La alianza PRI-PAN, que entonces se amarró para vergüenza de ambos partidos, tomó el camino fácil de la condescendencia con el neoliberalismo, coincidió en el apoyo a los poderosos de dentro y de fuera, y de entonces acá han venido sucediéndose los cambios que dejaron atrás y sin que hayamos experimentado nunca a plenitud en la práctica los ideales de la Revolución Mexicana. Ha quedado sin cumplir el sufragio efectivo de Francisco I. Madero, los campesinos no tienen la “tierra y libertad” de Emiliano Zapata, el municipio no es libre, como quisieron Venustiano Carranza y Luis Cabrera, y la educación libre, gratuita y para todos del artículo tercero constitucional no ha tenido plena vigencia y cada vez se buscan más subterfugios para su privatización.
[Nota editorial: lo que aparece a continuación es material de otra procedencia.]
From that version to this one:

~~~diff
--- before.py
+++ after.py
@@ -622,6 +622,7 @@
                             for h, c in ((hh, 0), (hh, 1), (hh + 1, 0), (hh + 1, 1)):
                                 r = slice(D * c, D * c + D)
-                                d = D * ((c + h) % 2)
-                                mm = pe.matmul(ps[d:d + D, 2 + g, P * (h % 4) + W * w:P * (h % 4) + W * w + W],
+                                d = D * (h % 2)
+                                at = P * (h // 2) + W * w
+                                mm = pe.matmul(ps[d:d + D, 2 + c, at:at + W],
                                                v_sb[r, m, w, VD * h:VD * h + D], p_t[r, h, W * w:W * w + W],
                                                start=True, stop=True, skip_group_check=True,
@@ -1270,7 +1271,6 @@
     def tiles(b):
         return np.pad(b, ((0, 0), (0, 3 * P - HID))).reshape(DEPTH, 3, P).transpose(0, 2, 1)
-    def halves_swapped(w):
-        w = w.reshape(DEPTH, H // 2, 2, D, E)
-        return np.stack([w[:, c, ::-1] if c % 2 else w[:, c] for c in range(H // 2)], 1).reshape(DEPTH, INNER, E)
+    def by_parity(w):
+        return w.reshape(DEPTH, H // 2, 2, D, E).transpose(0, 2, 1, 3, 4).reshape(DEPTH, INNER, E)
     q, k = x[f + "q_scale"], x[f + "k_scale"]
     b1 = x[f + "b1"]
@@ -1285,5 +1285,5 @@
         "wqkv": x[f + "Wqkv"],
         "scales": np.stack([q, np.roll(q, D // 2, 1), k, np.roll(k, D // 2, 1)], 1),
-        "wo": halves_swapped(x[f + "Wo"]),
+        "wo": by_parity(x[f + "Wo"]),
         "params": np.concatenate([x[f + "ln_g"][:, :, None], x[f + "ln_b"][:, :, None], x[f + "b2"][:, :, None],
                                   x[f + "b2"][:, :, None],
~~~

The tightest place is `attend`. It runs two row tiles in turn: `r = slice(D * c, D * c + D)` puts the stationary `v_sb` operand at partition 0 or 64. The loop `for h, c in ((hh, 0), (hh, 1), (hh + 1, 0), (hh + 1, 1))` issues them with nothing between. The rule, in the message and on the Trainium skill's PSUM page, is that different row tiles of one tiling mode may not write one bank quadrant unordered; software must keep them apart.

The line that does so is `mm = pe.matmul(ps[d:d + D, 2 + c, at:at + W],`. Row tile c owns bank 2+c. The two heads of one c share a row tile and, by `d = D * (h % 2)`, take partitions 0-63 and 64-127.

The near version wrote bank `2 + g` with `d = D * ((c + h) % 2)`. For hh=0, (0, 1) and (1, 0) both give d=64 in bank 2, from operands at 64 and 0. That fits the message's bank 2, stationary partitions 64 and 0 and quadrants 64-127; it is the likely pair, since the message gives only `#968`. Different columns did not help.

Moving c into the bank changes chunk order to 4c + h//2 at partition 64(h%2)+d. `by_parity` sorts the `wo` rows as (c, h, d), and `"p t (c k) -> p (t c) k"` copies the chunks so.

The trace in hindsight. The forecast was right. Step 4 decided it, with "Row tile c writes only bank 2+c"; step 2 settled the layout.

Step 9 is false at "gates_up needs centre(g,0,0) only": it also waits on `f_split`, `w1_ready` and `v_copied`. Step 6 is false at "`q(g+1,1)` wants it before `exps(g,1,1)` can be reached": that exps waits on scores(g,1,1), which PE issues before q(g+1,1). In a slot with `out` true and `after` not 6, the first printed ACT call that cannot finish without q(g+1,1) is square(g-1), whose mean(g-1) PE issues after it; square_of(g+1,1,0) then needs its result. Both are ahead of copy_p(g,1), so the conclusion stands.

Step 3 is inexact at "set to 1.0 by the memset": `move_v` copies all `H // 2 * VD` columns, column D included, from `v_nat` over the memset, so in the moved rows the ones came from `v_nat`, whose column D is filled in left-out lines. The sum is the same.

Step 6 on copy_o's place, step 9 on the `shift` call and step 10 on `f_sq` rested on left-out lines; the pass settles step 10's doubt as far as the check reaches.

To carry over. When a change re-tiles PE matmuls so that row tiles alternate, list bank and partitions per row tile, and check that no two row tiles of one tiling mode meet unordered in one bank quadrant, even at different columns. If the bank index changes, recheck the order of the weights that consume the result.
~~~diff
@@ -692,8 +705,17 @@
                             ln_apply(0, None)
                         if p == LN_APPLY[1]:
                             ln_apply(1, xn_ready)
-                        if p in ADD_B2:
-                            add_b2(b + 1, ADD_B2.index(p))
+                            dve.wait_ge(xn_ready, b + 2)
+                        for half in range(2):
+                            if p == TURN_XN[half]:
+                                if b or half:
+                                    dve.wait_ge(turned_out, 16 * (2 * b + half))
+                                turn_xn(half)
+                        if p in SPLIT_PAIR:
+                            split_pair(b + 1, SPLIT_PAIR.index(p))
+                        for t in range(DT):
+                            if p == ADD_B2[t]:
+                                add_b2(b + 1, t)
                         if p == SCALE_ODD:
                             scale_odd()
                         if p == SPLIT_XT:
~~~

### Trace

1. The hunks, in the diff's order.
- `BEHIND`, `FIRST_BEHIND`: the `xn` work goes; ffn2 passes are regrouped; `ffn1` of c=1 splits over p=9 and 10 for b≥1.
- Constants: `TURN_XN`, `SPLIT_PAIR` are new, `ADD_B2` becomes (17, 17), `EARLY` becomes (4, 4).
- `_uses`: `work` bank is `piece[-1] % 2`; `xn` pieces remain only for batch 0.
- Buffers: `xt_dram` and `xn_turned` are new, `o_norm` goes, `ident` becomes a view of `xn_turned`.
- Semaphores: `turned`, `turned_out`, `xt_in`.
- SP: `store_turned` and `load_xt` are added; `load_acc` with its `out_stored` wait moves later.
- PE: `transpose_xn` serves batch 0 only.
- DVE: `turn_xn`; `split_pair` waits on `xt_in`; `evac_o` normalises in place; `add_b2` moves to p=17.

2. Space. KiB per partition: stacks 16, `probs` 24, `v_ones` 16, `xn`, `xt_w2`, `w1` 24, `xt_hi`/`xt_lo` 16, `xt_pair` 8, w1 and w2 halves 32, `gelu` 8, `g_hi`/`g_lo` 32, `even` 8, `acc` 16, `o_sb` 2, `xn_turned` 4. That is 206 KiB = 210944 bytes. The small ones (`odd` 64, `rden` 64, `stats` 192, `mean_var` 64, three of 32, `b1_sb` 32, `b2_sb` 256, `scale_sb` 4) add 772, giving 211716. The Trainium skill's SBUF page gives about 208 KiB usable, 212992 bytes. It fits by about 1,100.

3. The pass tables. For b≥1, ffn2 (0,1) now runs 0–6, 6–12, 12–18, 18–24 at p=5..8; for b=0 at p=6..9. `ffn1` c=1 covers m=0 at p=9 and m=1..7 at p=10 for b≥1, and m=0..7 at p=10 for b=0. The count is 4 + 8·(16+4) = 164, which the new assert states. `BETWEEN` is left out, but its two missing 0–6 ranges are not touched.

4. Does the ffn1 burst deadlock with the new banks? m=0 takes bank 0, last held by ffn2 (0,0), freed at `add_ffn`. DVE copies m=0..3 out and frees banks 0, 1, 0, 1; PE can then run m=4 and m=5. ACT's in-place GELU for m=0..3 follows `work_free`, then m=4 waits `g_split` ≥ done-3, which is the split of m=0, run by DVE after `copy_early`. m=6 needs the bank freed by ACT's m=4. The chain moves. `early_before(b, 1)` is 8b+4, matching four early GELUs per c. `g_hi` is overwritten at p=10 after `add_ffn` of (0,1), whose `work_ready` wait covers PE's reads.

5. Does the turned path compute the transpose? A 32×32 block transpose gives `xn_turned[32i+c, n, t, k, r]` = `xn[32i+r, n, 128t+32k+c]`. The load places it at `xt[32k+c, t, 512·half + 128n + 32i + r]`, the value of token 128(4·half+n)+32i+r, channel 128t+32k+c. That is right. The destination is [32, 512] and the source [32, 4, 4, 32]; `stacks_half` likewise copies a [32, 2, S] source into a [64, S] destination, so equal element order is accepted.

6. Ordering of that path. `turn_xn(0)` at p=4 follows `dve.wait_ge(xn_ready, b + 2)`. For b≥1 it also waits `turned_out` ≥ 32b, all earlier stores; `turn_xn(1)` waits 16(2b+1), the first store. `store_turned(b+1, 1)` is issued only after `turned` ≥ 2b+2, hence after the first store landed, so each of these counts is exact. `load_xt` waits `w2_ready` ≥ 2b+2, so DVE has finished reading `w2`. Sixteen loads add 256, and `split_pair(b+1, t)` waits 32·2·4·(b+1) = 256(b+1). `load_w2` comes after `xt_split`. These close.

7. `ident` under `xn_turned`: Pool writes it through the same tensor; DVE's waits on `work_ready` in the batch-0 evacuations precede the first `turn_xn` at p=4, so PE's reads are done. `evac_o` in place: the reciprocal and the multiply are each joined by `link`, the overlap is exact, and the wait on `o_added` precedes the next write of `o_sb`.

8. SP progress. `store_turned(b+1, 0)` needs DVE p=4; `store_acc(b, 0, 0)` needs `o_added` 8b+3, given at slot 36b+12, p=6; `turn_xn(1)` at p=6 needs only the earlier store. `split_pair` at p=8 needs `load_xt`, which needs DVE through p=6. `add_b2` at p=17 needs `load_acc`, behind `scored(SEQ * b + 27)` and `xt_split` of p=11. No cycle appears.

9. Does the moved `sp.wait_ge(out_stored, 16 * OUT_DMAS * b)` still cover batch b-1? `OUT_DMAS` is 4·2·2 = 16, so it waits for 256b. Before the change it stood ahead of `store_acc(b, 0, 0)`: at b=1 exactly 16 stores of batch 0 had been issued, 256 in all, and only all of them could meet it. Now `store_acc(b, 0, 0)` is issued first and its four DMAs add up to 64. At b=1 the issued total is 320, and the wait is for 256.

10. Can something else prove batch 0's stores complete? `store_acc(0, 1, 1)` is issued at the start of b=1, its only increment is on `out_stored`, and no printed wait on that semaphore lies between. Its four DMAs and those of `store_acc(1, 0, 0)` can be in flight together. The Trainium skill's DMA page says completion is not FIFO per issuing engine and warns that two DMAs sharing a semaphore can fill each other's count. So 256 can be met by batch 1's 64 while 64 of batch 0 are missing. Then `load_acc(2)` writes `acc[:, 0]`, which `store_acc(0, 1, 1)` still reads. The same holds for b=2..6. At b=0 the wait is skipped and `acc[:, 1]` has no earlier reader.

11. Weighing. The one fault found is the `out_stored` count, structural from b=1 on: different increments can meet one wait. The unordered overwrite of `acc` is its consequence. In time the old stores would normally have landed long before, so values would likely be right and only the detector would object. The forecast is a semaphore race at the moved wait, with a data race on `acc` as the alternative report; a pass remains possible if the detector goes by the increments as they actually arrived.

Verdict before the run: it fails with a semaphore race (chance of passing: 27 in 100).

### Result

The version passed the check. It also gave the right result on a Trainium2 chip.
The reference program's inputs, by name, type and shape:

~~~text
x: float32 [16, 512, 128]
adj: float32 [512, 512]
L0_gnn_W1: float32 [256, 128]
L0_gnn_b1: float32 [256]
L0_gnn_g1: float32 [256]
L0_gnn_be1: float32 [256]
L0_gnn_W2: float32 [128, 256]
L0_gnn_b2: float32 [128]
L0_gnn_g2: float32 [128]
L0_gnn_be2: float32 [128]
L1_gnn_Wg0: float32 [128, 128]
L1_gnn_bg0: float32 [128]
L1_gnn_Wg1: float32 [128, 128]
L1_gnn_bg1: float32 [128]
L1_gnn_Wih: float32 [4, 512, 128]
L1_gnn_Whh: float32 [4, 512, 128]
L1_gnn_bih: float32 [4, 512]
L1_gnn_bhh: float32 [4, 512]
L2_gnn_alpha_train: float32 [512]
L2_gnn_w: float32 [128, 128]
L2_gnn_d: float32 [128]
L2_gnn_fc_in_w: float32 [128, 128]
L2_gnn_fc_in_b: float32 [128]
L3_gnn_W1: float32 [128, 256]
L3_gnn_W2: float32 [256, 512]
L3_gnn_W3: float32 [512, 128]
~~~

La revolución y sus ideales fueron traicionados entonces y seguimos viviendo las consecuencias de esa defección; entonces también los pragmáticos empresarios que habían tenido conflictos con el PRI llegaron al PAN: olvidaron los principios democráticos y humanistas de respeto a la dignidad de las personas, de primacía del bien común sobre los bienes sectoriales o individuales, y principalmente sepultaron los principios de justicia social, de fraternidad y de solidaridad que habían introducido en la doctrina panista Rafael Preciado Hernández, Adolfo Christielb Ibarrola y Efraín González Morfín. Se inició entonces el cambio de sistema de un partido único a un aparente juego de partidos, pero en el que se pretende que queden reducidos a dos, muy parecidos y que se entiendan muy bien. Un PRI que olvidó el nacionalismo y su política de dignidad internacional y un PAN que finalmente dobló las manos y aceptó jugar el papel que tantas veces había rechazado de partido de los ricos, de los empresarios y de los inversionistas extranjeros. Se inició entonces también el desmantelamiento de la economía mixta, consagrada en la Constitución, y nos encaminamos francamente y sin matices a un sistema plutocrático y más corrupto que el de las peores épocas del sistema anterior.
Se dice en el libro, y lo aceptan algunos dirigentes de entonces, que el PAN se comprometió a votar en favor de la elección de Salinas en el Colegio Electoral; lo cierto es que la gran mayoría de quienes éramos entonces diputados de ese partido rechazamos la consigna y votamos en contra del dictamen; por cierto, nuestros votos fueron los únicos en ese sentido, pues los partidos de izquierda prefirieron abandonar la sala de sesiones o abstenerse.
Hoy, después del tiempo transcurrido, muchos reiteramos nuestro voto en contra de Salinas y más aún en contra de las actuales componendas y abuso de poder, de nuevos fraudes electorales y de los otros, y en contra del entreguismo al exterior; reprobamos la torpeza para afrontar los problemas y la falta total de sentido social que hoy se vive en el gobierno. Todo este desbarrancadero, que tendrá que corregirse desde abajo, se inició con aquel pacto cupular entre Salinas y la dirigencia panista del 88.